Instructions to follow — Output only the lines of the entries that follow, starting at the one with "34.1 | 481.8 |" and running down to the one with "10.2 | 482.7 |", both included and unchanged.

Stored dataset items:

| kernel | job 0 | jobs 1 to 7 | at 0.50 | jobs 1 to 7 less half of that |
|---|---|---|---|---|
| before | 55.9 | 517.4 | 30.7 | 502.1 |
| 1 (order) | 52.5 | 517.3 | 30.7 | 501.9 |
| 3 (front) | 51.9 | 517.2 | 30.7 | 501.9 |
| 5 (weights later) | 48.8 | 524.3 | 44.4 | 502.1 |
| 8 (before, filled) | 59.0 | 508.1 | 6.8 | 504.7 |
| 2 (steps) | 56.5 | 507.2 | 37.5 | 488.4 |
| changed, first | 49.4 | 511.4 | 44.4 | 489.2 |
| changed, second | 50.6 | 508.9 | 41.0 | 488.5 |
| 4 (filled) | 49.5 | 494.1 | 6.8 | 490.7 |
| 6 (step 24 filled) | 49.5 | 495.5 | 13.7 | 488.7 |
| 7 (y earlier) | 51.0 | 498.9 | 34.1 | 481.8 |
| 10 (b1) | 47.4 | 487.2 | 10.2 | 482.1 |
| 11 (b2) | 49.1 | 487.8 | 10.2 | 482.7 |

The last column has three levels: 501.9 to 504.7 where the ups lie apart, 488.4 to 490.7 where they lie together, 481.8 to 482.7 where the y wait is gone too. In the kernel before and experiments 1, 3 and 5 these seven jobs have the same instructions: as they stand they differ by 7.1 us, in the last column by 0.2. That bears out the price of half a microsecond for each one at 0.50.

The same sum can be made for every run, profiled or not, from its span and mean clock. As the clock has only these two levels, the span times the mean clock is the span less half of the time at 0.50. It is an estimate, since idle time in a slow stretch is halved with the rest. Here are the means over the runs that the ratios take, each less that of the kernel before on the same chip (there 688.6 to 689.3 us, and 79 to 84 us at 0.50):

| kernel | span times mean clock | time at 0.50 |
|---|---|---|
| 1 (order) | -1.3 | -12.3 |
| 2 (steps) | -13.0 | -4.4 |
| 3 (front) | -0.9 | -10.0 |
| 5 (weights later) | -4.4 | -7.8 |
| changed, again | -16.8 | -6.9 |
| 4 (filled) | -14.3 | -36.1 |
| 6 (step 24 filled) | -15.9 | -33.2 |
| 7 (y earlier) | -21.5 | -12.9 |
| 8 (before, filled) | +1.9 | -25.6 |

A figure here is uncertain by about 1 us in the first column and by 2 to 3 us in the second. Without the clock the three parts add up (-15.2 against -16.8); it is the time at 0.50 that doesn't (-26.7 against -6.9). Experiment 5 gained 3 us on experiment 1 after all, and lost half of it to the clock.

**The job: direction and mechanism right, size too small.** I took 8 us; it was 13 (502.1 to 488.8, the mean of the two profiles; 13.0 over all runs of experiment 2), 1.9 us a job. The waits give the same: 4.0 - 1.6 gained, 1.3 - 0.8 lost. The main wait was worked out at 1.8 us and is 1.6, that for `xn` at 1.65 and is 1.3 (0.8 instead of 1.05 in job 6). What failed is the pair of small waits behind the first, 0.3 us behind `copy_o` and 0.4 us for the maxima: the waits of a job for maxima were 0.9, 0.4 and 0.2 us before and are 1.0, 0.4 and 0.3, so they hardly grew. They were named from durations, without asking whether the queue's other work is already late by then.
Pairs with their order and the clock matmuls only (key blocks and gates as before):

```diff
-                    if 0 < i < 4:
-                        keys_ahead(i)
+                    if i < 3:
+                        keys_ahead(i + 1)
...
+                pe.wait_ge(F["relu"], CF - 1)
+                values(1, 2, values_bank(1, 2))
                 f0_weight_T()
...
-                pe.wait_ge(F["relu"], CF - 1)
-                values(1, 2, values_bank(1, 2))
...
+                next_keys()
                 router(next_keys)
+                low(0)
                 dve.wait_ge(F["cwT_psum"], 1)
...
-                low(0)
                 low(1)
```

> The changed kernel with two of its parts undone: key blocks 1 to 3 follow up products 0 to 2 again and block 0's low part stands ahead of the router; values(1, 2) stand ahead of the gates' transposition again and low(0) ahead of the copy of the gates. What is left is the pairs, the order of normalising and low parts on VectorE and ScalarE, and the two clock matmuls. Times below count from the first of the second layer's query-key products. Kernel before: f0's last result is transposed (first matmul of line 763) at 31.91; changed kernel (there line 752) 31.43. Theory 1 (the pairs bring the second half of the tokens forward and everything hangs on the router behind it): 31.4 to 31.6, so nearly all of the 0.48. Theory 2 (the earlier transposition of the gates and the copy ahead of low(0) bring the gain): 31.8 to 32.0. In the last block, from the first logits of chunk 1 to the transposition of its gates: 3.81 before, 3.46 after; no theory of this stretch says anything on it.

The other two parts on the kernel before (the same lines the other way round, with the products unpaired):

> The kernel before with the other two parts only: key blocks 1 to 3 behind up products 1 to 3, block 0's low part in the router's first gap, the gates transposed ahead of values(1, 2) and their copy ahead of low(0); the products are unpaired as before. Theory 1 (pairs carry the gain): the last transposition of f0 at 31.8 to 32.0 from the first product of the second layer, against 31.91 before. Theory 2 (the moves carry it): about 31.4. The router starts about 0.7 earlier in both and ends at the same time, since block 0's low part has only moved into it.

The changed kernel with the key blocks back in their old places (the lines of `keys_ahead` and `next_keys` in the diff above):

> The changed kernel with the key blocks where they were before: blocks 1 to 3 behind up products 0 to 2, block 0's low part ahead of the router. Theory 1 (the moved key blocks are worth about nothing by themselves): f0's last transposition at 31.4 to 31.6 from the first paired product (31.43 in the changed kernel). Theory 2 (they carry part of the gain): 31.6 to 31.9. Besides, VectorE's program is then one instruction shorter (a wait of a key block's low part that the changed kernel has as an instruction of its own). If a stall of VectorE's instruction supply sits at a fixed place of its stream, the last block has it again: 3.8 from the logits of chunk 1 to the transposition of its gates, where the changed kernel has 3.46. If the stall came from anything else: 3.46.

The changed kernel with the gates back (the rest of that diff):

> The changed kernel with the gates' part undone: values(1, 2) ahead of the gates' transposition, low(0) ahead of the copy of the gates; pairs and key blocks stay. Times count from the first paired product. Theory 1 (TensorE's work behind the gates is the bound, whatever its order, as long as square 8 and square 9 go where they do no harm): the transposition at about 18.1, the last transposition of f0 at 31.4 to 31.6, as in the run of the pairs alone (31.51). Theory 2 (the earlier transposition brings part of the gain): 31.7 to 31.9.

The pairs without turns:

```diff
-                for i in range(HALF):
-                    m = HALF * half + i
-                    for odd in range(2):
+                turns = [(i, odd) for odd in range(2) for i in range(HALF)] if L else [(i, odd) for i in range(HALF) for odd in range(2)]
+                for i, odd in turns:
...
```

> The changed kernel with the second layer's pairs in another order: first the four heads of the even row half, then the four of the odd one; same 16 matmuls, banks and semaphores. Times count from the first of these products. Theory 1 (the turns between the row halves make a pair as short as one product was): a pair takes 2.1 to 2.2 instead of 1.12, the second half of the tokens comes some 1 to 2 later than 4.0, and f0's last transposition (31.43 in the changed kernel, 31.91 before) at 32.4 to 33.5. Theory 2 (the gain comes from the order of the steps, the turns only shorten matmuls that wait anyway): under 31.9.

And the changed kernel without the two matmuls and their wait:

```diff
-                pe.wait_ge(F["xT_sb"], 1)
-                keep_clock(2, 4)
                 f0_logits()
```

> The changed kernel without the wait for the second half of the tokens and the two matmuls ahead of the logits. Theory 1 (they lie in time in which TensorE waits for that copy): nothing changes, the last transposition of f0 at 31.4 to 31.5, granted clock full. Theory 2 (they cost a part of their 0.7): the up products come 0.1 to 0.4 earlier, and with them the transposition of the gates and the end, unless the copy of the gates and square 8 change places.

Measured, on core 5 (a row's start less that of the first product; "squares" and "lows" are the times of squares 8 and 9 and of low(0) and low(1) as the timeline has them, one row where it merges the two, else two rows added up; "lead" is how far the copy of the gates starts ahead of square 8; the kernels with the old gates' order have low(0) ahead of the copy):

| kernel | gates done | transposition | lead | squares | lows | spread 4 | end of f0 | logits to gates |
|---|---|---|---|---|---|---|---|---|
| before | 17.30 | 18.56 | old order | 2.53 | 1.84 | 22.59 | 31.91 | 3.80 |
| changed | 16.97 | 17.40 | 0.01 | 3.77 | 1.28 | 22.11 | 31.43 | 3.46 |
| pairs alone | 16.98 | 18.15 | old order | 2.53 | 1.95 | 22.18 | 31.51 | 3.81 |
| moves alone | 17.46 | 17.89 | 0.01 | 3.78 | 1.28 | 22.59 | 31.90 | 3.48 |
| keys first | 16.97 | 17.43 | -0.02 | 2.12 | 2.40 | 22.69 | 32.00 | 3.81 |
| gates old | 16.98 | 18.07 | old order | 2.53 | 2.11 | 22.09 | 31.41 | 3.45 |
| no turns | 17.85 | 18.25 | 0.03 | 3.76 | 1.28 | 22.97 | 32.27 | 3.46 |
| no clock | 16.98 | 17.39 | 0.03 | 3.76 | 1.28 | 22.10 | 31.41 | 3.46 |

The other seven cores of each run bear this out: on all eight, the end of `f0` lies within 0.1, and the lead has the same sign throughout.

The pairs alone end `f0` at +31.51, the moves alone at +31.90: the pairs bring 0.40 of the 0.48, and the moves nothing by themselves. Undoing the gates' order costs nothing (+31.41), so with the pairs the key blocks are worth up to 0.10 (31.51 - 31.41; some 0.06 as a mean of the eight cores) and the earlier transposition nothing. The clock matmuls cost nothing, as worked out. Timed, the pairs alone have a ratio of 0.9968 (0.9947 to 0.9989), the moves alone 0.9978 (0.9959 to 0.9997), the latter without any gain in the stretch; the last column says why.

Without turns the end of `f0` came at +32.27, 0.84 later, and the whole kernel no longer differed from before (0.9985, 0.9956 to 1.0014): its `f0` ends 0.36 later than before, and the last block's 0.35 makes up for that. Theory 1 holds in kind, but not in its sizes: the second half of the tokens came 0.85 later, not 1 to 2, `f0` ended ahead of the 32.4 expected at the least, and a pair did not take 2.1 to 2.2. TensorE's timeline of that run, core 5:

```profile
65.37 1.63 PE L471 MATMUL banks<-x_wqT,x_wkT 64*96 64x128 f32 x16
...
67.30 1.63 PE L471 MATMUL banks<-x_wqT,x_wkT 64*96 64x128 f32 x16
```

Solved exercise —
| 7 (y earlier) | 51.0 | 498.9 | 34.1 | 481.8 |
| 10 (b1) | 47.4 | 487.2 | 10.2 | 482.1 |
| 11 (b2) | 49.1 | 487.8 | 10.2 | 482.7 |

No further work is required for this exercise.